::: Records provided

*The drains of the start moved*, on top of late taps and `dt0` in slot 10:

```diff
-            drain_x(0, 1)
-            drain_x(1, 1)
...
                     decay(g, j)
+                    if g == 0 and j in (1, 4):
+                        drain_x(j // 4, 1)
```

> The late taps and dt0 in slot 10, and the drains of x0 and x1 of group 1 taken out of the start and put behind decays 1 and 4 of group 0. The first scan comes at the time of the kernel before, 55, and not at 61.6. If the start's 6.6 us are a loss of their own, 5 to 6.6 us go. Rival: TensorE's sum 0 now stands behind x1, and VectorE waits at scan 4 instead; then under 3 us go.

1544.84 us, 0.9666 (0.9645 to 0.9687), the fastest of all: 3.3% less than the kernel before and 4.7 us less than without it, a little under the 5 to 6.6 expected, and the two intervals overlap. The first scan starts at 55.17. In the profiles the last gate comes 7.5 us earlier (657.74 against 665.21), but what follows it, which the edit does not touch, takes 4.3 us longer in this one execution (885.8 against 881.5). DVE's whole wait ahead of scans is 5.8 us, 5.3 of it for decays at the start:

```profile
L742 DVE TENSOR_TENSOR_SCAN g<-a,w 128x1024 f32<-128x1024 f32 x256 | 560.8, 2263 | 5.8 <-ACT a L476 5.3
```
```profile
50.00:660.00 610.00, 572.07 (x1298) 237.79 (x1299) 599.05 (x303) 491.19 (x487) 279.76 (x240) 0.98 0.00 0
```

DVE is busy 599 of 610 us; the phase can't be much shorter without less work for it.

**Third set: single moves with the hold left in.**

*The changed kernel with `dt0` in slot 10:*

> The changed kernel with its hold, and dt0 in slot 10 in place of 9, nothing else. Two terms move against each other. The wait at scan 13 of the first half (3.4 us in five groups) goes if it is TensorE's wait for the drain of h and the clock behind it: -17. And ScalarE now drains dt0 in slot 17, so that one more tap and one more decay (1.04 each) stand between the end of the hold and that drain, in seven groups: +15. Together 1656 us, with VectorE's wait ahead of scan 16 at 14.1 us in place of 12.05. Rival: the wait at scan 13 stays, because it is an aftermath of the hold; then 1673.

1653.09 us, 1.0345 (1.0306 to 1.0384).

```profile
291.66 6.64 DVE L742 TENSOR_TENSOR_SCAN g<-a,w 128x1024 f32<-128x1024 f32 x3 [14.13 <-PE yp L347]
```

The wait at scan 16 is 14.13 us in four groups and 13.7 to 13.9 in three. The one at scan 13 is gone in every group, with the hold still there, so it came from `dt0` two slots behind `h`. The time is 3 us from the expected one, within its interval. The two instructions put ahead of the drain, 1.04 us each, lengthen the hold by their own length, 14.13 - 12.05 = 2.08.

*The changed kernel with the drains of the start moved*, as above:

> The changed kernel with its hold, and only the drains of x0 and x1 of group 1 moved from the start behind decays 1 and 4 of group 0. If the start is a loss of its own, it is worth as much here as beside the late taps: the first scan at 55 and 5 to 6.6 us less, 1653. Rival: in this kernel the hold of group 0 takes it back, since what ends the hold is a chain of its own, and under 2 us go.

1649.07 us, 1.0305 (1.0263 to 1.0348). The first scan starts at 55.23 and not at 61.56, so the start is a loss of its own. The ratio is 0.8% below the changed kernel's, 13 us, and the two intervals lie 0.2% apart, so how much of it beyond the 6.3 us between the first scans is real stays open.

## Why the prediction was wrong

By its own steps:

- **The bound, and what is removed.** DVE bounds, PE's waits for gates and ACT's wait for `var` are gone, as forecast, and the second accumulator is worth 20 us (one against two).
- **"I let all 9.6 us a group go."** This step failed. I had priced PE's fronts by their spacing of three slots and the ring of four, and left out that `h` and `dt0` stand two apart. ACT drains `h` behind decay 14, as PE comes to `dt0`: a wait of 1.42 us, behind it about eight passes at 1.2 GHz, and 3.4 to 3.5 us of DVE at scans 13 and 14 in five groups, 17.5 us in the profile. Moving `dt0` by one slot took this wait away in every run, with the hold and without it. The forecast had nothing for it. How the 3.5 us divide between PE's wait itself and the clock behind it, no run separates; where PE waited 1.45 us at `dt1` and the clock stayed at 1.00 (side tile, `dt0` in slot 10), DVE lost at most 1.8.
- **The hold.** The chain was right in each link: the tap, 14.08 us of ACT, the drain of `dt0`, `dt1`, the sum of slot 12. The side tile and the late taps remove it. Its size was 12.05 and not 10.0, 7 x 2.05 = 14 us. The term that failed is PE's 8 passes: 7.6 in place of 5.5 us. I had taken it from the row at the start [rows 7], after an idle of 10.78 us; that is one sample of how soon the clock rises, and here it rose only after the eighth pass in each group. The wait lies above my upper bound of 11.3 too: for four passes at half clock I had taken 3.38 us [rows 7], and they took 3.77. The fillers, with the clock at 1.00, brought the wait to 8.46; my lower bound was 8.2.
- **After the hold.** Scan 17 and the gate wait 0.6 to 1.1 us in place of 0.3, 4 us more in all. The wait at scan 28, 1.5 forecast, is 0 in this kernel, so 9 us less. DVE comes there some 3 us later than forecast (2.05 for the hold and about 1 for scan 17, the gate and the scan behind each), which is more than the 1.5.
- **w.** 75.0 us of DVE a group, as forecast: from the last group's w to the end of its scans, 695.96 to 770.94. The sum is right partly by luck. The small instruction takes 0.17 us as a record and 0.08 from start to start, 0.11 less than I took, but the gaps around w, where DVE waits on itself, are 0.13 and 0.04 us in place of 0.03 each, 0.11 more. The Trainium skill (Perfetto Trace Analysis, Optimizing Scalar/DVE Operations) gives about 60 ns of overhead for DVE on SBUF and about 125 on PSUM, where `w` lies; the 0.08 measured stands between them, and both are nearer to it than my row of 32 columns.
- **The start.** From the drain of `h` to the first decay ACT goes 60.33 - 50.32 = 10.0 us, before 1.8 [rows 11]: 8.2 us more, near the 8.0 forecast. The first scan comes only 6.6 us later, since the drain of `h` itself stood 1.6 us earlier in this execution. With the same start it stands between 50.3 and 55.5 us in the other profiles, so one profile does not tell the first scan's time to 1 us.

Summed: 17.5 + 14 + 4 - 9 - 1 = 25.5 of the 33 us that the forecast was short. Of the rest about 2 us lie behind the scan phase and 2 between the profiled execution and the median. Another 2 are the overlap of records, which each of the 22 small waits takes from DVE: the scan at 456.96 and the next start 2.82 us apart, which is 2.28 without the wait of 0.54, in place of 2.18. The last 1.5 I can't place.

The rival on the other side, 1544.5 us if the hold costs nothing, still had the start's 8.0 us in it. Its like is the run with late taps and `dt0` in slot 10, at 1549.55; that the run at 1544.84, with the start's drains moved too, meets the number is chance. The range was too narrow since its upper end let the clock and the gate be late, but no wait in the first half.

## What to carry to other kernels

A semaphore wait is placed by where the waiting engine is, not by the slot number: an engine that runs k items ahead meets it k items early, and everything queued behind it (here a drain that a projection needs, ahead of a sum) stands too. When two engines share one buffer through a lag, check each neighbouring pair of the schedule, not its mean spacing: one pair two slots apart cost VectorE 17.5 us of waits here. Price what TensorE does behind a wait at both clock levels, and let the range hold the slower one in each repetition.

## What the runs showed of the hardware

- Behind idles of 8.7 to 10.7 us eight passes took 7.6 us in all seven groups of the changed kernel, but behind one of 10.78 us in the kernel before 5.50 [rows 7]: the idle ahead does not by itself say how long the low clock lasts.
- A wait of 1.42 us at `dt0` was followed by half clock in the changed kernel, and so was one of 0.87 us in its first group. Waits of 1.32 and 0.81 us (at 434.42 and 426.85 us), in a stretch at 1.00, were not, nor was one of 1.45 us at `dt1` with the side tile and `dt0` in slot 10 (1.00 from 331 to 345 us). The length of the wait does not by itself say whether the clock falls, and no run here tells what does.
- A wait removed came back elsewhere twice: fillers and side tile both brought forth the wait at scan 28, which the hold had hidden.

::::::

Required work = Where does the string "removed" appear in the records above? Show every line that holds it.

Output of the exercise =
- **The bound, and what is removed.** DVE bounds, PE's waits for gates and ACT's wait for `var` are gone, as forecast, and the second accumulator is worth 20 us (one against two).
- A wait removed came back elsewhere twice: fillers and side tile both brought forth the wait at scan 28, which the hold had hidden.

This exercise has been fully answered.